El Ministro de Su Majestad Católica, falso y declamatorio, estrechó las manos del ilustre gachupín:

—Celes, es usted el hombre más bueno del mundo. Estoy viendo lo que usted sufre al pedirme su plata. Hoy se me ha revelado su gran corazón. ¿Sabe usted las últimas noticias de España?

—¿Pero hubo paquete?

—Me refiero al cable.

—¿Hay cambio político?

—El Posibilismo en Palacio.

—¿De veras? No me sorprende. Eran mis noticias, pero los sucesos han debido anticiparse.

—Celes, usted será Ministro de Hacienda. Acuérdese usted de este desterrado y venga un abrazo.

—¡Querido Mariano!

—¡Qué digna coronación de su vida, Celestino!

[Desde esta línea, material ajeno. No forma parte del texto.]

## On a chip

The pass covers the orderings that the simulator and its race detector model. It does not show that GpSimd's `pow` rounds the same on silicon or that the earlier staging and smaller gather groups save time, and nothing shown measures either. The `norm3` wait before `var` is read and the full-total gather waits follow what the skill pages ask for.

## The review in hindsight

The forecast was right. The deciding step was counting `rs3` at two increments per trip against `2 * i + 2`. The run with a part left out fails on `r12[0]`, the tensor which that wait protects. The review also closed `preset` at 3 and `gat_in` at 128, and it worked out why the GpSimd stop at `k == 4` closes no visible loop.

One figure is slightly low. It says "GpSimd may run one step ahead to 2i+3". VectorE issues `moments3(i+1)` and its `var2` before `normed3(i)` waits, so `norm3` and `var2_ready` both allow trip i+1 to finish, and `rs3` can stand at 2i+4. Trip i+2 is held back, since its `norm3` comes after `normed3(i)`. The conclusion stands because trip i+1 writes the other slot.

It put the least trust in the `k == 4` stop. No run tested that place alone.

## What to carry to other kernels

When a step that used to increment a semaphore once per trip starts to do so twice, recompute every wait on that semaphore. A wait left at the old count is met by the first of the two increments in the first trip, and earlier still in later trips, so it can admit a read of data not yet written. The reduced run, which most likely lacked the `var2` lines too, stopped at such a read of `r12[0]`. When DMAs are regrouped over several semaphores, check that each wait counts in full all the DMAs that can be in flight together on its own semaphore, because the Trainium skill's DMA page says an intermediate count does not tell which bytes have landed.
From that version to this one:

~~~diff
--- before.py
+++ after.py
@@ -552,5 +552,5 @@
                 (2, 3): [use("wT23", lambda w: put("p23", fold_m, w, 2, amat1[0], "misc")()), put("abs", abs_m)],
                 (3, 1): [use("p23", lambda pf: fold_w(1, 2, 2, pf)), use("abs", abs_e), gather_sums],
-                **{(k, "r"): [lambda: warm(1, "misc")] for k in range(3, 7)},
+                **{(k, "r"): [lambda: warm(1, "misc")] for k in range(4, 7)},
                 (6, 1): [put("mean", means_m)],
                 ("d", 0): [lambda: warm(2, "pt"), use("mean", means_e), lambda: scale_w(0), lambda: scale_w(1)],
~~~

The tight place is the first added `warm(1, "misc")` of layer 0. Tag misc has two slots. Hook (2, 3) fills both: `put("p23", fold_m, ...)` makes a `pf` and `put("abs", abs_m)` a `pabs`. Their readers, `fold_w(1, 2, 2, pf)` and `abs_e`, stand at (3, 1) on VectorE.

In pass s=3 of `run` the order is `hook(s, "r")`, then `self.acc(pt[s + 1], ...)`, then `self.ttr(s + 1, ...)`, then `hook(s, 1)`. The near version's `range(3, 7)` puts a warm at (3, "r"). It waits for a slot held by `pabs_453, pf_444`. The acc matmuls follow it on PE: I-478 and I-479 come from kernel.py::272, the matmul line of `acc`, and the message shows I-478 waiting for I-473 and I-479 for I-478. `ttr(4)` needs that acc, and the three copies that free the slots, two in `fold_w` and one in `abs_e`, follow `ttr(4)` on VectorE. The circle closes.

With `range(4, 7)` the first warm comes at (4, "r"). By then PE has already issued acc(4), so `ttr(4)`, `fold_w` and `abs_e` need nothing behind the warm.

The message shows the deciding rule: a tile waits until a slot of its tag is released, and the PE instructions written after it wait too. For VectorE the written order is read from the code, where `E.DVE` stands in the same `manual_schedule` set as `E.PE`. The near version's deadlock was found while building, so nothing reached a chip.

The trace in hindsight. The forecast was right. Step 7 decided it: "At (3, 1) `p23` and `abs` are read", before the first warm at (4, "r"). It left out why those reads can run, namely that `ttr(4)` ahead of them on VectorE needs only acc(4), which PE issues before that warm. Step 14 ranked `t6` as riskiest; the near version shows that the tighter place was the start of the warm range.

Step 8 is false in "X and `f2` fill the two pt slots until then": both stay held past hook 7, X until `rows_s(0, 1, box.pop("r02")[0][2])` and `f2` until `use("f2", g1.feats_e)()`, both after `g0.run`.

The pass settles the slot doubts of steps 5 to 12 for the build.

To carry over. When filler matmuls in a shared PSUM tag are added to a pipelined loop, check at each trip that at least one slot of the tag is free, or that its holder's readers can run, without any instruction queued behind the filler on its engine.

Falso y confidencial, hizo sentar en el sofá al orondo ricacho, y, sacando la cadera, cotorrón, tomó asiento a su lado. La botarga del gachupín se inflaba complacida. Emilio le llamaría por cable. ¡La Madre Patria! Se sintió con una conciencia difusa de nuevas obligaciones, una respetabilidad adiposa de personaje. Experimentaba la extraña sensación de que su sombra creciese desmesurada-mente, mientras el cuerpo se achicaba. Enternecíase. Le sonaban eufónicamente escandidas palabras —Sacerdocio, Ponencia, Parlamento, Holocausto—. Y adoptaba un lema: ¡Todo por mi Patria! Aquella matrona entrada en carnes, corona, rodela y estoque, le conmovía como dama de tablas que corta el verso en la tramoya de candilejas, bambalinas y telones. Don Celes sentíase revestido de sagradas ínfulas y desplegaba petulante la curva de su destino con casaca bordada, como el pavo real la fábula de su cola. Fatuas imágenes y suspicacias de negociante compendiaban sus larvados arabescos en fugas colmadas de resonancias. El ilustre gachupín temía la mengua de sus lucros, si trocaba la explotación de cholos y morenos por el servicio de la Madre Patria. Se tocó el pecho y sacó la cartera:

—¡Querido Mariano, real y verdaderamente, en las circunstancias por que atraviesa este país, con la incertidumbre y poca fijeza de sus finanzas, me representa un grave quebranto la radicación en España! ¡Usted me conoce, usted sabe todo lo que me violenta apremiarle, usted, dándose cuenta de mi buena voluntad, no me creará una situación embarazosa!…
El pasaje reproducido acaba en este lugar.